At least with regard to

  1. Workload
  2. Do I need to go to the Doctor?
  3. This web application is integrated on website

In line with this, the Bell pointer distributed door to door. In it, people can read when they want to ambulance, your own GP or HAP.

  • Telephone
  • The Phone guard text has been adjusted to refer to “Do I need to go to the doctor” on the website.
  • The The telephone is answered by the triage nurse with ‘GP emergency station’.

By recording with ’emergency mail’, the organization that they are for emergencies.

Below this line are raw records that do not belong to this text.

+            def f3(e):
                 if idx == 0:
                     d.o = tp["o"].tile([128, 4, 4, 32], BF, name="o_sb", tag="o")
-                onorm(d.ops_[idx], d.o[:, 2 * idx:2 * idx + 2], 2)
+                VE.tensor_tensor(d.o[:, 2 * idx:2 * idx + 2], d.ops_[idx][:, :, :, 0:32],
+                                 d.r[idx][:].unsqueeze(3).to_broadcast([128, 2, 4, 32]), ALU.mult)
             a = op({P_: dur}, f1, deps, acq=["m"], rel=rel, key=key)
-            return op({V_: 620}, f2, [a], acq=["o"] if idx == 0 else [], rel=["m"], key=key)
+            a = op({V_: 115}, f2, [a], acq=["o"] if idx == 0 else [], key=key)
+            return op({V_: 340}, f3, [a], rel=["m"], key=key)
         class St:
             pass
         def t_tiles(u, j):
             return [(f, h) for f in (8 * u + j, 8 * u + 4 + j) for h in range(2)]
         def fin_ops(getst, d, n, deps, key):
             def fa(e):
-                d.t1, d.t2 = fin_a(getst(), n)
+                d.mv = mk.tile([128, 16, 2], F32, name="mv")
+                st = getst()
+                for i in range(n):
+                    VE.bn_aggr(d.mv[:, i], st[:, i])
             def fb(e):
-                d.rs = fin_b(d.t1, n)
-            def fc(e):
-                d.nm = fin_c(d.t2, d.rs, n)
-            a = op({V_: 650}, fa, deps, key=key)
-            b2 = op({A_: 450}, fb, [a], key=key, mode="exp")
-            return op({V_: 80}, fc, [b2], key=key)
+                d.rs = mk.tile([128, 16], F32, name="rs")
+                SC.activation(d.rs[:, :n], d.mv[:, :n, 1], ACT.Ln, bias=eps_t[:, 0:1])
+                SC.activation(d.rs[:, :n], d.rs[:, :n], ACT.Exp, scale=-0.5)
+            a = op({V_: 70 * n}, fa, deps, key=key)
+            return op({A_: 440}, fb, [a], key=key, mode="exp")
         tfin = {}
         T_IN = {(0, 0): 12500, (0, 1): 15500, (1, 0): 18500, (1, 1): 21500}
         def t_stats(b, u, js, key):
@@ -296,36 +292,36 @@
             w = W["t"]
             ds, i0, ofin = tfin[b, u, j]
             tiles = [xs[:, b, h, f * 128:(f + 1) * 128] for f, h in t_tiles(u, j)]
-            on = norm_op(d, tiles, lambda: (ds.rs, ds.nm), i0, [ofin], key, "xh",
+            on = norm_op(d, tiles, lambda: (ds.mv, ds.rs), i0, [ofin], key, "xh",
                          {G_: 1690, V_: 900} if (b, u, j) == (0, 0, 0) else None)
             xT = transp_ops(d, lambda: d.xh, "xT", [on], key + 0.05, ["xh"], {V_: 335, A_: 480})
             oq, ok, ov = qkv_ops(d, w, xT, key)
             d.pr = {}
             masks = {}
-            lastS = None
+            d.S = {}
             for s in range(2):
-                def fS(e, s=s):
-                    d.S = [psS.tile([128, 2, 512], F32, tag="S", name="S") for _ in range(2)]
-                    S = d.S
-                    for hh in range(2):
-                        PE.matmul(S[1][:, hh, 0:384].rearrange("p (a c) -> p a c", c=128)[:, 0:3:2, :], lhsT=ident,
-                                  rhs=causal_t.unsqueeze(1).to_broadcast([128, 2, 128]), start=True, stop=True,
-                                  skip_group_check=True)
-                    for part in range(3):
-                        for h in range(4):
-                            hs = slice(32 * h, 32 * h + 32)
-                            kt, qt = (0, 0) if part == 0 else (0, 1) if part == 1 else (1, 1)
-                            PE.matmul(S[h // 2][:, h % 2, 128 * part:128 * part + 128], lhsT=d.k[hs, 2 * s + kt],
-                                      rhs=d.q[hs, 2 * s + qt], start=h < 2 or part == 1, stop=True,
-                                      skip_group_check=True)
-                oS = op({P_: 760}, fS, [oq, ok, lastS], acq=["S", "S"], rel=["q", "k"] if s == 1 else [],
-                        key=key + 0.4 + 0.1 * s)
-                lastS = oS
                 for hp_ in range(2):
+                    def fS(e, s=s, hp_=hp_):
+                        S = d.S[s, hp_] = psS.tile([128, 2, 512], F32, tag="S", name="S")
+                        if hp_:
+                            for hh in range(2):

  • The HAP logo has been changed. Clear is now that it says ‘for urgency’. Also, the phone tapes (welcome and queue text) accordingly. The triage nurses answer the phone with ‘Welcome to the GP emergency room’.
  • Workflow

The software workflow management  helps the triage nurse to plan a appointment, based on the urgency and the crowds at the post. The triage nurse will receive a proposal for an appointment in the post, depending on urgency. As a result, the flow of patients is classified according to urgency.

  • The Position of Nurse From the spring, specialist will also be deployed during weekend days at the DDDB, to reduce the workload of consulting doctors. This is in response to the good experiences at the Alphen location.
  • Autopsy has become U3. The KNMG states that an autopsy must reasonably take place within three hours. This is not consistent with a U2 urgency. A sick patient with a real U2 urgency should take precedence. In case of unexpected death with many questions and strong emotions with family, it can of course be chosen to make those visits. faster.
  • Agreed that there would be only 4 consultations can be scheduled per hour (was 6).
  • Environment

LUMC: this location closes January 2021;

Alphen: being renovated;

Leiderdorp: this year, the board will decide on the bridging location of the triage centre;

Voorhout: there are no plans for this Adjustments.

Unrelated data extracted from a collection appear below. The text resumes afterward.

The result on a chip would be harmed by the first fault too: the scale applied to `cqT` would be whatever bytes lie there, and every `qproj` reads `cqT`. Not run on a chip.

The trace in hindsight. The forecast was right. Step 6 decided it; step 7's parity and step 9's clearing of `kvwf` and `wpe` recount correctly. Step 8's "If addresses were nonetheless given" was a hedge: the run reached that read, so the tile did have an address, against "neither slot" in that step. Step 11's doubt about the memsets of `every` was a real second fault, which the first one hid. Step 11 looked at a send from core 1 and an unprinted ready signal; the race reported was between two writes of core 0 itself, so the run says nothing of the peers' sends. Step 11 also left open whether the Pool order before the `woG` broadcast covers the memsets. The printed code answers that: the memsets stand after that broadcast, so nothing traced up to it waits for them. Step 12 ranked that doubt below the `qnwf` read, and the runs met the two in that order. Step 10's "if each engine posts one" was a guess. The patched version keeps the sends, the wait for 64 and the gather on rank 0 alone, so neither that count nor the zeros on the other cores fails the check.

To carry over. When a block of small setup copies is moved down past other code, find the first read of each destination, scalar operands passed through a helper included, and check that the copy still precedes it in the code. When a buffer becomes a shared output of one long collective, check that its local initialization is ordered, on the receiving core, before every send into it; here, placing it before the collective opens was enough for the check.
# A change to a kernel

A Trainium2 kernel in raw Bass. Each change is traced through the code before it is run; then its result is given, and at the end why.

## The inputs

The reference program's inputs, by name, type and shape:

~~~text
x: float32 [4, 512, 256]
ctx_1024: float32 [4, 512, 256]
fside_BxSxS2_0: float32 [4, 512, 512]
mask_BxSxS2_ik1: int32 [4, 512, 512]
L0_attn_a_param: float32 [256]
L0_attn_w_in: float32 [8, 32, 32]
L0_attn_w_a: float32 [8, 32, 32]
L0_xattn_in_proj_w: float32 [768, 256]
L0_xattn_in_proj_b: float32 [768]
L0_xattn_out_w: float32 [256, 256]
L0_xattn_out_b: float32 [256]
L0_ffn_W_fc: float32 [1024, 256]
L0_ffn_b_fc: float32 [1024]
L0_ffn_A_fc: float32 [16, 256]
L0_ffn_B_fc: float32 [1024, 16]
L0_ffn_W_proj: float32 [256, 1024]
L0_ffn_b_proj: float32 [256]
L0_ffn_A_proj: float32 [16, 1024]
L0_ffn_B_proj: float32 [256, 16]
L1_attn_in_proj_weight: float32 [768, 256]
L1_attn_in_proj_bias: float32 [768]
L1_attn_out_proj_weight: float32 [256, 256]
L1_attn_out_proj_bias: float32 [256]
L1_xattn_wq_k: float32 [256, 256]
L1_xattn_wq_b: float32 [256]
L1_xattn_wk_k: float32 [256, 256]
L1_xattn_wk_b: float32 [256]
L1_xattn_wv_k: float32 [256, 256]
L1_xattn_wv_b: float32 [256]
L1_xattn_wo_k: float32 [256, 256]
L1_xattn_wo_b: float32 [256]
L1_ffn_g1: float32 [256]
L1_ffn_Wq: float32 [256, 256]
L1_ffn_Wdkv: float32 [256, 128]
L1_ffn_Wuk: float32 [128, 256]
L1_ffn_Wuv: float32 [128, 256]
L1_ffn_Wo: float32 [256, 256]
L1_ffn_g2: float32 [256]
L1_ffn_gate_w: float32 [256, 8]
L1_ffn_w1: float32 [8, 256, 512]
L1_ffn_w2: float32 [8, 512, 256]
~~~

  • Working arrangements are not well known at the GPs

Before any attention is paid to announcement, is being carried out behind the scenes by the medical managers, managers of and quality assurance officers worked on updating the documents. As soon as 80% of the documents are up-to-date,  expected by the end of this year, they will be attention. The aim is for the triage nurses and/or doctor’s assistants to be be aware of the documents and also be able to retrieve them from Q-Link for the general practitioners.

  • Involvement

The boards of the SHR and DDDB bring a letter every month. Each HAP also sends out a monthly newsletter to all staff and general practitioners about the state of affairs within the out-of-hours GP services. In addition, there is a connection between the organization (e.g Board, Director, Medical Manager) and the sounding board group and the HAR.